“The locals themselves know so much about these glaciers that if you get a little bit of science behind it, then there’s so much we can do,” says Tenzing Chogyal Sherpa.
As a glaciologist, Tenzing observes changes in the environment more deliberately than his mother Nima does. His work at the International Centre for Integrated Mountain Development (ICIMOD) in Kathmandu focuses on studying and mapping glaciers in the Hindu Kush Himalaya region. Tenzing spends a lot of his time out in the field, taking various scientific measurements at different glaciers, presenting at conferences and collaborating with scientists worldwide, as well as sharing his learnings with Sherpas and other mountain communities.
“Part of my job is to properly communicate our findings to the communities and to introduce adaptation measures,” Tenzing says, “because whether or not climate change actually hits, the first wave of any sort of impact here will be felt by the people in the mountain communities.”
Glaciers are flowing rivers of ice and compressed snow typically found in polar regions, but they also exist in cold, high-altitude areas like the Himalayas. Among other reasons, scientists monitor glacier melt because it can form ponds and lakes on glaciers’ surfaces that put villages downstream at risk of flooding. People in Namche still remember when the Dig Tsho Glacial Lake flooded their village in 1985, damaging 30 houses, 14 bridges and their nearly completed hydropower dam.
Rapid glacier melt can also threaten water supply in high-altitude towns like Namche, as well as villages and cities downstream. Some of Namche’s water comes from snow melt that drains into rivers. But most of it comes from Gyajo, a glacier about 10 kilometers north of town.
The glacier was healthy and stable in the 1970s but has been rapidly losing mass and receded since then. “This presents a high uncertainty about the water availability for the region, where the number of incoming tourists is ever increasing,” Tenzing says.
During an expedition with British scientists a few years back, Tenzing and his colleagues hiked eight hours every day for six days to reach Khumbu Glacier from Lukla where they drilled nearly 192 meters into the ice to understand how cold these glaciers really are. This is one of the deepest anyone has drilled in the world’s highest glacier.
“We found that the glacier wasn’t as cold as we expected,” says Tenzing. “Khumbu Glacier’s minimum ice temperature was only −3.3 degrees Celsius, which is a full 2 degrees Celsius higher than the mean annual air temperature. That means the glacier is much warmer and sensitive than we thought.”

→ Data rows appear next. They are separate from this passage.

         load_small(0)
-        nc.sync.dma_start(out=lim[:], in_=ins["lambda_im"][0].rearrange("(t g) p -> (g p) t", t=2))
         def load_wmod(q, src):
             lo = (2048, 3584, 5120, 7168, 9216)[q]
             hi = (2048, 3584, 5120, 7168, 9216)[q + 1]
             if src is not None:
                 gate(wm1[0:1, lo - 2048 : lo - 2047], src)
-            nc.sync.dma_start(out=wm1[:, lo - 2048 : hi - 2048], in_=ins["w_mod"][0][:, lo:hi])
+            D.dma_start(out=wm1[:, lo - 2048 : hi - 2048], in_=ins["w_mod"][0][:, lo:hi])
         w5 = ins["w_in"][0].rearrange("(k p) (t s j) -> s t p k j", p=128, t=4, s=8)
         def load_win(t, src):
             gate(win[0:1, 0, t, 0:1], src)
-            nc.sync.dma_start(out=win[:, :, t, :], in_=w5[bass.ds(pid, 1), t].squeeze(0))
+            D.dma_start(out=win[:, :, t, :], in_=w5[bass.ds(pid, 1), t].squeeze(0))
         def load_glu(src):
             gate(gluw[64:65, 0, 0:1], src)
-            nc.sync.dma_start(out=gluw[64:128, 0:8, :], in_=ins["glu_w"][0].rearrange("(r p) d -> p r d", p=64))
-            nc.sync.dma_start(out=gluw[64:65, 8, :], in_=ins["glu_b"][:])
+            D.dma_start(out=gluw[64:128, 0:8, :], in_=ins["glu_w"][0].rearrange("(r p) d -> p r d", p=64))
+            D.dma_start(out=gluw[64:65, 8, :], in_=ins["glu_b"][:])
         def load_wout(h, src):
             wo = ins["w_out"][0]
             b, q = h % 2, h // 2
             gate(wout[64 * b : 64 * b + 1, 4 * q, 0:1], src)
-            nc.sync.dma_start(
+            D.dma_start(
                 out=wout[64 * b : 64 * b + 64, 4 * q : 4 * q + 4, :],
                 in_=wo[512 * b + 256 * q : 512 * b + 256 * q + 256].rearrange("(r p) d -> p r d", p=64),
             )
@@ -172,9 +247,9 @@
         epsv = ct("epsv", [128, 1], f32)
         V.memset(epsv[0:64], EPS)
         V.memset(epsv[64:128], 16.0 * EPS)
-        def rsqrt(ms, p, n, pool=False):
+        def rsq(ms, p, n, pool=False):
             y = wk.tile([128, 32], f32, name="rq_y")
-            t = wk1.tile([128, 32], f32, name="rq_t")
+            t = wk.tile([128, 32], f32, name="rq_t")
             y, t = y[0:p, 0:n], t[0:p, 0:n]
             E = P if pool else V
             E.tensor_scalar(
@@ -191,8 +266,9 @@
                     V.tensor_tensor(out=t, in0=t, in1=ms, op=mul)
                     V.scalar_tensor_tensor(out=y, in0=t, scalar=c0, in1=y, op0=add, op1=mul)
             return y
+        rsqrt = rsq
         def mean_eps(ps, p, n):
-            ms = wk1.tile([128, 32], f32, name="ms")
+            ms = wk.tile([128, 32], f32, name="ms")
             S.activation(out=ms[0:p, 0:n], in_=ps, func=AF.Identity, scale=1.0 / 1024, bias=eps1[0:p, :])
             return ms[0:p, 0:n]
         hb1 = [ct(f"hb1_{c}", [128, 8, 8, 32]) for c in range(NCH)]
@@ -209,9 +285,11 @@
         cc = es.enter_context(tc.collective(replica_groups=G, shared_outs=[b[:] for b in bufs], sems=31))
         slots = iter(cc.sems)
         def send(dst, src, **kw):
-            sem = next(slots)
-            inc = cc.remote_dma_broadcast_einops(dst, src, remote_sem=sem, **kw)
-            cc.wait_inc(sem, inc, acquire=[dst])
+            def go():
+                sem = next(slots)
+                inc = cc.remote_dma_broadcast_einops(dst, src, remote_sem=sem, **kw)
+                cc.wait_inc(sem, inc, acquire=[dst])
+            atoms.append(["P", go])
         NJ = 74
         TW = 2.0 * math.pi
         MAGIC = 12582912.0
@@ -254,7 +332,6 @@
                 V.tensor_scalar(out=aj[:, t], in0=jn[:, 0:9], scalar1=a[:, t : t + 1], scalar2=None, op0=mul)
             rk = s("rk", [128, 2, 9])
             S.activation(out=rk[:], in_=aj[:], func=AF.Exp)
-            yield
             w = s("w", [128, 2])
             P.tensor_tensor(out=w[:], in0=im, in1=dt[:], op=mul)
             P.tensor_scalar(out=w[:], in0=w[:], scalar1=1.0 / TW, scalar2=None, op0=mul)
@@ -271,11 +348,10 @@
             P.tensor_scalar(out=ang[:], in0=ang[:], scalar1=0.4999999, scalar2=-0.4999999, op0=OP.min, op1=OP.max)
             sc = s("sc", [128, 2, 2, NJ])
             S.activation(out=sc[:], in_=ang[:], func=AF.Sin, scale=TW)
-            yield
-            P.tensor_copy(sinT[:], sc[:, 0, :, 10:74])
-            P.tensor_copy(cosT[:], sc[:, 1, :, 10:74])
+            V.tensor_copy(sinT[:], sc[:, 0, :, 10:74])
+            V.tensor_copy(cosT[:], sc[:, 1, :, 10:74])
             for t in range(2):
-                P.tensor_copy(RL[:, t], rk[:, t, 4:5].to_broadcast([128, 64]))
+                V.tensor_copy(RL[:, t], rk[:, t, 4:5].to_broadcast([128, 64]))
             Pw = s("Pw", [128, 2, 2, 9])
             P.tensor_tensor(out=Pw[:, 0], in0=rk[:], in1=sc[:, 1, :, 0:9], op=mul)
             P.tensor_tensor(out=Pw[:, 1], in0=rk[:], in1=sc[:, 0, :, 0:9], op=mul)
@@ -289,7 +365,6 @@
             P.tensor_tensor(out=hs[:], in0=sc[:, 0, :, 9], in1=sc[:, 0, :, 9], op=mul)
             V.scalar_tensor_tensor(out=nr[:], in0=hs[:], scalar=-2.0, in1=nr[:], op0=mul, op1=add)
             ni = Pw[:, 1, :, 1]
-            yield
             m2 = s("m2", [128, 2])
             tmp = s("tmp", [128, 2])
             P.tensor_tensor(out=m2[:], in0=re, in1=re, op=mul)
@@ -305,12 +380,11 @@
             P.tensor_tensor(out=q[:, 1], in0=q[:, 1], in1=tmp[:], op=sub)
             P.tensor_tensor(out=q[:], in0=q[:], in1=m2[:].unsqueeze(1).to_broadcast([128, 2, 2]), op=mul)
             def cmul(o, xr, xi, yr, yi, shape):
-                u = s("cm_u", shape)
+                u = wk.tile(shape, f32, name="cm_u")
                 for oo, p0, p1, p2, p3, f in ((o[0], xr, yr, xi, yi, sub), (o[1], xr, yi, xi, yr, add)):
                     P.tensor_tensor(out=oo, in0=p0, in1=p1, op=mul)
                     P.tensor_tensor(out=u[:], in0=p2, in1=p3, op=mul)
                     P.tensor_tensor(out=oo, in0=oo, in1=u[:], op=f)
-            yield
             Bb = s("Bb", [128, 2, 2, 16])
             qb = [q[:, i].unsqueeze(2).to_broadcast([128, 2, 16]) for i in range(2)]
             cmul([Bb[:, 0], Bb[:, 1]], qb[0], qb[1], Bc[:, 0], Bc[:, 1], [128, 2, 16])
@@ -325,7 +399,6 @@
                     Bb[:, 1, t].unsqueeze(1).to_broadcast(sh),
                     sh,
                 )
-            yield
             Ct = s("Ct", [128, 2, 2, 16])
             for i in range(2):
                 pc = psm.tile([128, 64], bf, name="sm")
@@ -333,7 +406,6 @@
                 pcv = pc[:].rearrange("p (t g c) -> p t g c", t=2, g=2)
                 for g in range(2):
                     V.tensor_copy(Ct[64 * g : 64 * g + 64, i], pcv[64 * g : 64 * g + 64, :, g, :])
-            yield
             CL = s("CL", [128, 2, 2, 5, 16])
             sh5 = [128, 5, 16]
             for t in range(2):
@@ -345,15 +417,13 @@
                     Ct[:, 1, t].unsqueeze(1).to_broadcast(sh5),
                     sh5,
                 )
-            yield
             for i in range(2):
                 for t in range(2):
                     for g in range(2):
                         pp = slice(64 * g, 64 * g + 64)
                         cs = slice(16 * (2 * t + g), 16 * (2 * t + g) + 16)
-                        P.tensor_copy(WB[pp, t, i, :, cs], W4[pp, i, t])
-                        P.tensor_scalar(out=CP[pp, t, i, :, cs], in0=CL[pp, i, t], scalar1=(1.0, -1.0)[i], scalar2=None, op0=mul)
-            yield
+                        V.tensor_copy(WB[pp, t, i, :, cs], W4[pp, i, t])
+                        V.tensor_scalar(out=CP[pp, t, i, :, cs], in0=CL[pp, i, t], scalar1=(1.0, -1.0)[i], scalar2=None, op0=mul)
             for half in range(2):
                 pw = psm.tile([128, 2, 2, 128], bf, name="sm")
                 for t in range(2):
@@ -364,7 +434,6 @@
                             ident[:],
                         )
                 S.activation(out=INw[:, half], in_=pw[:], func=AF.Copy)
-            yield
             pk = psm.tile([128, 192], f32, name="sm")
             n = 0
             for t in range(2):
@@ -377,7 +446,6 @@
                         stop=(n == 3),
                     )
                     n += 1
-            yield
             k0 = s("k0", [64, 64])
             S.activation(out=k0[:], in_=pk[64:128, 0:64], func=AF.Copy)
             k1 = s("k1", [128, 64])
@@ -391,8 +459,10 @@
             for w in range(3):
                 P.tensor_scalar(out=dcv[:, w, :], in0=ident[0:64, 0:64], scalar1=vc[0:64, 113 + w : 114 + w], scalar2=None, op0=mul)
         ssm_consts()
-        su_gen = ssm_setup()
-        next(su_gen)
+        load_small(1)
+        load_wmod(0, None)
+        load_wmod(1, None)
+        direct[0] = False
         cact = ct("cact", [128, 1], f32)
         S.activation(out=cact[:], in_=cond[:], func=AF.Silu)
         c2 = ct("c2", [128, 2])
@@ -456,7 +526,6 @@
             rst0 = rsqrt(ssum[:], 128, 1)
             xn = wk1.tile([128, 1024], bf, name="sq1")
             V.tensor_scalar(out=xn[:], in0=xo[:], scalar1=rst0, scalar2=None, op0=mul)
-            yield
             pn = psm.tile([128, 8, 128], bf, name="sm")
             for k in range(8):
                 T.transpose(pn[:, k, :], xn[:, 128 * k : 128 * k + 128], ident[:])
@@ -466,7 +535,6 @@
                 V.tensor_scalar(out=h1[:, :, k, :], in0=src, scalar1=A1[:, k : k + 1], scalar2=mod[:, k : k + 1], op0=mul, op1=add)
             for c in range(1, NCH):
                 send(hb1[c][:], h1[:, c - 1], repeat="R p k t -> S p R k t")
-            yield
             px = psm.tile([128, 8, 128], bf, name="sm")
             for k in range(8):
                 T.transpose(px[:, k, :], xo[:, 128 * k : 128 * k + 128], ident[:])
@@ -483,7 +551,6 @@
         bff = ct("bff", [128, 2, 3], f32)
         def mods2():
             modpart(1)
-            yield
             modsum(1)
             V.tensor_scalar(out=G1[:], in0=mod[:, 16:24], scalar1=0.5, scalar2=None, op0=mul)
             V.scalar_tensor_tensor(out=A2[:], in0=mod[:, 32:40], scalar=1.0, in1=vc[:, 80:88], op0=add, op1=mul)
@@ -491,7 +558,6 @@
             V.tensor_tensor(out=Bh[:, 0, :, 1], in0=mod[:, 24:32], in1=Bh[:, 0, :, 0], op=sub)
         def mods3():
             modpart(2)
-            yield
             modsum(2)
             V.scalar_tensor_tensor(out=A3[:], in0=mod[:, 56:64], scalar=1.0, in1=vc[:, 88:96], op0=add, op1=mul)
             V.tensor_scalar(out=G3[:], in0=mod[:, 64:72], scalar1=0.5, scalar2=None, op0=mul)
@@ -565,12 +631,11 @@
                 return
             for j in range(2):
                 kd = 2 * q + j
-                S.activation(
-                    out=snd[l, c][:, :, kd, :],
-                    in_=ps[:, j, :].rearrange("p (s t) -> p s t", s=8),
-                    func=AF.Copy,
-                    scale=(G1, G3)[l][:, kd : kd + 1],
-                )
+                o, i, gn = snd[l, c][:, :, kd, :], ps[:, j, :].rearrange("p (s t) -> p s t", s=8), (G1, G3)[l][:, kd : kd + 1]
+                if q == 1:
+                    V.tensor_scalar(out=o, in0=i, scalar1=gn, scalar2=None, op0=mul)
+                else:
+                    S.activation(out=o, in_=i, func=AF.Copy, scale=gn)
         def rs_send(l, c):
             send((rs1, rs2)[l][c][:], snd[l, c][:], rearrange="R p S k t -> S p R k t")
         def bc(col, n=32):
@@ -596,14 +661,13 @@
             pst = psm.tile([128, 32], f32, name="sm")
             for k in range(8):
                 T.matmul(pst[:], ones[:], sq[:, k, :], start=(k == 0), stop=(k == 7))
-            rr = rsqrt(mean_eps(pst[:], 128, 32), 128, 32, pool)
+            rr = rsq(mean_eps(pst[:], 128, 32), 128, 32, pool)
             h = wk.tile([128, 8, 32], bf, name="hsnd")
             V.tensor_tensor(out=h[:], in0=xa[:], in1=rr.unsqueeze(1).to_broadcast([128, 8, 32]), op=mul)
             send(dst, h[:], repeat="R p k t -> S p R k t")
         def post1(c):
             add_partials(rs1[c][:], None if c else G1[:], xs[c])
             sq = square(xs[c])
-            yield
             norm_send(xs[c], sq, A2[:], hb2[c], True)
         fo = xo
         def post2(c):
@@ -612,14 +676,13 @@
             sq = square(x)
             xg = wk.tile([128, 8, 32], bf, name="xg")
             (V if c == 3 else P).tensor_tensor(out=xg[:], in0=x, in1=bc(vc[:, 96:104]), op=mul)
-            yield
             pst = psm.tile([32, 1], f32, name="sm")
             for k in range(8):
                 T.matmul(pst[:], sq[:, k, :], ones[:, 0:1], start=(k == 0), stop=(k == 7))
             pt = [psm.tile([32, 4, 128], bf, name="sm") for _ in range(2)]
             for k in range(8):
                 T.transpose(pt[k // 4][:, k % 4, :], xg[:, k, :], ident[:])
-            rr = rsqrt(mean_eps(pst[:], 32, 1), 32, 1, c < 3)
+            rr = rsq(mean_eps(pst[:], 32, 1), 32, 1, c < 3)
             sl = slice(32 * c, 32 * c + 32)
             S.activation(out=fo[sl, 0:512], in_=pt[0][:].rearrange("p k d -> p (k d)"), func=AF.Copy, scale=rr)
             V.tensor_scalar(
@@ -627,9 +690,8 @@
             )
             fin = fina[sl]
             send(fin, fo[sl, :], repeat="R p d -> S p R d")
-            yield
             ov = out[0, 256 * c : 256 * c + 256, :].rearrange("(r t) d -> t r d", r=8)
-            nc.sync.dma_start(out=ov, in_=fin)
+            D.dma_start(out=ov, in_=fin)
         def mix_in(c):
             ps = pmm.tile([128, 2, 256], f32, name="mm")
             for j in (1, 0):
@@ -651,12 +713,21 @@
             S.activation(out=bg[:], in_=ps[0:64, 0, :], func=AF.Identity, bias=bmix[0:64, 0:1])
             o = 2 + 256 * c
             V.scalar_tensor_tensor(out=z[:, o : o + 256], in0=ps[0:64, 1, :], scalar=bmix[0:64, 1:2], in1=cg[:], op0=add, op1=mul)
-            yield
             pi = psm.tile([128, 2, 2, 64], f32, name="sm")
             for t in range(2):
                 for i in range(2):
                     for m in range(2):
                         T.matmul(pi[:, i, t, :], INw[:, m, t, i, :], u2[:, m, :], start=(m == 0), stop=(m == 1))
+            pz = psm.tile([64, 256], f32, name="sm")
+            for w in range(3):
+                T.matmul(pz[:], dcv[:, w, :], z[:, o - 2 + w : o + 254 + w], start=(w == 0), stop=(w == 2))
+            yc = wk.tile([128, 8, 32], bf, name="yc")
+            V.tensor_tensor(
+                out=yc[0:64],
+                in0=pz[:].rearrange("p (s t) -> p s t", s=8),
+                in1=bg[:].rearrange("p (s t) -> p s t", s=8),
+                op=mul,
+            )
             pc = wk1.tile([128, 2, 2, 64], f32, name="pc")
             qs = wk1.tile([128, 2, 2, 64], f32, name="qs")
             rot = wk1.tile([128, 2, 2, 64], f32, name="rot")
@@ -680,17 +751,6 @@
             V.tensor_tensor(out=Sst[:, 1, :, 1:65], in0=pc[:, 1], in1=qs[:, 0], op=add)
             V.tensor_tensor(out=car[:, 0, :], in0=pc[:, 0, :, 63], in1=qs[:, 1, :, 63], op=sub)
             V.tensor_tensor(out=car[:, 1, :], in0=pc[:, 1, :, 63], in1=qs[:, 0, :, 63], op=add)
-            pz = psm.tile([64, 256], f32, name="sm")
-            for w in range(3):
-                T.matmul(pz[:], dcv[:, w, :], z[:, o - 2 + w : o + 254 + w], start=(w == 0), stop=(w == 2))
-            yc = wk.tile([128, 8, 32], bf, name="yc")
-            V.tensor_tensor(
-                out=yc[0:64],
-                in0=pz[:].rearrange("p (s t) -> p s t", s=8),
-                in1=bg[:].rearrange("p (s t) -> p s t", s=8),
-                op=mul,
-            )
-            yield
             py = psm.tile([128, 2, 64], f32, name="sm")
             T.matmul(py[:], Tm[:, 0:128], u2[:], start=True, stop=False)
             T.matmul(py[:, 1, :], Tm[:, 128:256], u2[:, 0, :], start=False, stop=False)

Just think of it: even the coldest ice in the glacier is just a few degrees lower than the melting point (0 degrees), meaning that small increases in temperature can trigger melting. “This is the data from just one glacier, but if other glaciers in the Himalayas are also at a similar state, this would mean the glaciers in the Himalayas are vulnerable to minor atmospheric warming and will be particularly sensitive to future climate warming,” says Tenzing.
Tenzing and his colleagues held a workshop to disseminate the results of this study to the Sherpa community. He feels that Sherpas need to take a more active role in understanding the changes happening to the glaciers around them – something that scientists need to do a better job in helping – and deciding how to adapt accordingly.
At the workshop, community members wanted to know about solutions to climate change. “It’s a difficult issue because it’s not something you can solve in Namche Bazaar, nor is it something you can solve in Nepal. It has to be a global effort,” says Tenzing. “So I proposed to the community that the way forward for us is adaptation.”
For example, if glacial lake outburst floods could happen again, then adapting would mean building homes away from flood plains. Or if water sources are drying up, then it’s time to look for alternatives. “We need to be more resilient,” he says.
Tenzing knows that scientists will keep coming to the Sherpas’ high mountain communities to study the glaciers. He plans on being there to serve as a way for these two groups to work together more effectively. “That’s the gap I want to bridge,” he says.
Sherpas’ perspectives and knowledge of their landscapes formed by generations of observation can inform science in a way that field research can’t; but more than that, Sherpas want to be more involved in the science. “We are not just mountain guides, and we don’t want to be labeled always as mountain guides,” says Tenzing. “We are so much more than that.”